Oisín s’était réveillé sans faire attention au jour. À la date, plus précisément : s’il a conscience d’être un lundi, il n’a pas encore eu cours et donc l’occasion de percuter en inscrivant la date dans le coin supérieur d’une page de notes. Alors qu’il déambule dans les couloirs juste après avoir avalé son premier repas de la journée, ce jour n’est que le premier de la semaine. Quand il voit des affiches accrochées avec régularité sur les murs de quelques couloirs, il s’arrête. Il existe des panneaux d’affichage : ce sont des accrochages sauvages. L’adolescent se pose devant l’une d’entre elles. Le vingt-sept février. Comment a-t-il pu oublier ? Il n’a pas grandi dans le monde sorcier, mais se renseigne et retient précieusement les informations qu’il collecte par ses recherches pour les cours. Le souvenir du goût de la colère suscitée en apprenant l’histoire de Godric’s Hollow est ravivé avec intensité. La force de ces slogans, c’est qu’ils épousent à la perfection ses propres idées. Ce pourrait être, mot pour mot, la retranscription de ses pensées si on lui demandait son avis sur la capitale sorcière. Cette violence, il n’a jamais connu autre chose. Depuis l’instant où il a appris être sorcier, pour l’arracher à ses parents dès le passage au Chemin de Traverse pour les fournitures scolaires. Pour l’arracher à sa baguette aussitôt rencontrée. Il est pleinement aligné avec le propos : cette ville était un symbole puissant, la preuve que sorciers et moldus pouvaient vivre ensemble en paix depuis plus d’un millénaire, la preuve que les deux communautés sont capables de tolérance quand la stratégie politique n’est pas de nourrir la division. Quelque chose de fragile et sublime, détruit par une idéologie abjecte.
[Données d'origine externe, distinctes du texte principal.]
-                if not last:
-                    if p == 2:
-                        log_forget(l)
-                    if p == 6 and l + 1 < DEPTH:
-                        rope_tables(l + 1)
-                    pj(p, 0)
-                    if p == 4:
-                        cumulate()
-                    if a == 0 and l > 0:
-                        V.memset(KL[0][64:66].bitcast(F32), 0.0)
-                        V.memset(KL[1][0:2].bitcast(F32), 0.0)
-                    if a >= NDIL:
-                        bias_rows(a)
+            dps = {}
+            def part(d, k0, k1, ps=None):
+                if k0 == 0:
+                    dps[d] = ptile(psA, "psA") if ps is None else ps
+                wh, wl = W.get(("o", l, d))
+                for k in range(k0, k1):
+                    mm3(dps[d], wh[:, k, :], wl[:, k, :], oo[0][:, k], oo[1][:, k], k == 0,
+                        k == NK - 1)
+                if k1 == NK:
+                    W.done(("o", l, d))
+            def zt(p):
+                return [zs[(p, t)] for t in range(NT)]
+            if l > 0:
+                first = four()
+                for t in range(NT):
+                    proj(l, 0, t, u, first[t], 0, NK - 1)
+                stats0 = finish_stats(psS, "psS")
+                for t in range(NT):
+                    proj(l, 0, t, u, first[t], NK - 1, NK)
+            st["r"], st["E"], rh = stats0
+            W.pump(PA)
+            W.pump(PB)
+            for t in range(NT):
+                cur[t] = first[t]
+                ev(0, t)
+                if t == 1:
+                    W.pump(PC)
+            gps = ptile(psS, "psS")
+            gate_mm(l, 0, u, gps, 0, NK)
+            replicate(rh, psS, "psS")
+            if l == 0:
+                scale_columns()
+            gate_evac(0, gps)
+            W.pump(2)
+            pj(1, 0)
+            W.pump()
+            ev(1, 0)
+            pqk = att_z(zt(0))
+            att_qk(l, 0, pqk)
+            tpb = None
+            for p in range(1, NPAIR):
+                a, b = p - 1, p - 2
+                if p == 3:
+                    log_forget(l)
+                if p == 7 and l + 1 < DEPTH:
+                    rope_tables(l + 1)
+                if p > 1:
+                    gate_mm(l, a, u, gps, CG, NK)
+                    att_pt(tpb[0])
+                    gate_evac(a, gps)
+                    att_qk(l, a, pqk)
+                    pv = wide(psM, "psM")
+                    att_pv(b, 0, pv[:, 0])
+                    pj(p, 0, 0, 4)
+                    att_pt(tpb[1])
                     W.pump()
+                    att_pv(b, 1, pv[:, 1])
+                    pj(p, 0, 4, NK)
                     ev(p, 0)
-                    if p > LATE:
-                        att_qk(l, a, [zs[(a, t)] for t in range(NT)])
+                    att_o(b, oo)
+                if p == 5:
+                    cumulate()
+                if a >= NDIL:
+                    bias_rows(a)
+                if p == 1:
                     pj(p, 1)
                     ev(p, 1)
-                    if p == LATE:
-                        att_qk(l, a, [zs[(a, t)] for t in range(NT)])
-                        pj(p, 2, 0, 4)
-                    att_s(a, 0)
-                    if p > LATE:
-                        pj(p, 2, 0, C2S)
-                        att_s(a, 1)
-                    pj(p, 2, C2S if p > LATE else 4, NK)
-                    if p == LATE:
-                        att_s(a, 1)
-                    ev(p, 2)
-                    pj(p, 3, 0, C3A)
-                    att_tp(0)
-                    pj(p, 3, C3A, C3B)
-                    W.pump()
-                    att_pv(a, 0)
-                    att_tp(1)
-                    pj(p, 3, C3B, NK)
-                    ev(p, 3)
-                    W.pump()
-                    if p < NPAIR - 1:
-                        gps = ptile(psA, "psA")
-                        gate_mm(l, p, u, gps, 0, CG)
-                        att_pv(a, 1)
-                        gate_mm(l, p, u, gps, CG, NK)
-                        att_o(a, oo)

Alors il n’est pas seul. Une personne, ou plusieurs dans le château osent l’exprimer. À la fois, penser à la violence que représente la capitale le fait bouillir, à la fois découvrir des phrases produisant un écho aussi juste en lui réveille un espoir précieux. Un accord, le tintement clair d’une cloche qui répond à la sienne. Son caractère n’a jamais été celui d’un enfant qui se laisse abattre. Il aime trouver la raison de sourire sous la pluie discordieuse. C’en est une. Ses doigts parcourent et tâtonnent sur quelques affiches, recherchent une faiblesse dans le sortilège de glu, réputé plus faible sur la pierre, jusqu’à parvenir à en obtenir une. Oisín lit et relit, en boucle. Jusqu’à ce que les mots deviennent flous. Ému, une larme tombe, il l’essuie sur sa cape. Si elles disparaissent, il tient à en garder une trace. Il doute pouvoir retrouver son auteur, son autrice ? S’il y parvenait, alors ce serait un jeu d’enfant pour les adultes. Son anonymat, peut-être faut-il le respecter. À moins que… se trouverait-il en l’examinant un moyen de contact dissimulé, une stratégie de ralliement ? Même si ce n’est qu’une affiche, elle illumine sa journée, lui donne l’énergie d’encaisser la violence des réjouissances qui seront exprimées aujourd’hui par les mages célébrant cette refondation.

4A 𝄩 PR

28 févr. 2026, 11:52
 Libre  Petites affiches 2.0
J'erre dans les couloirs en attendant que ce soit l'heure d'aller en cours. Comme d'habitude, je m'étais réveillée en avance, j'avais tout fait trop vite, et j'étais largement en avance. Alors que je passe dans un couloir, des affiches attirent mon attention. Quelques élèves passent devant, certains souriant, d'autres sans aucune réaction. La curiosité me pique. De loin, elles ont l'air d'avoir été faites par un ou une élève. Je m'approche, un fois qu'il n'y a plus personne.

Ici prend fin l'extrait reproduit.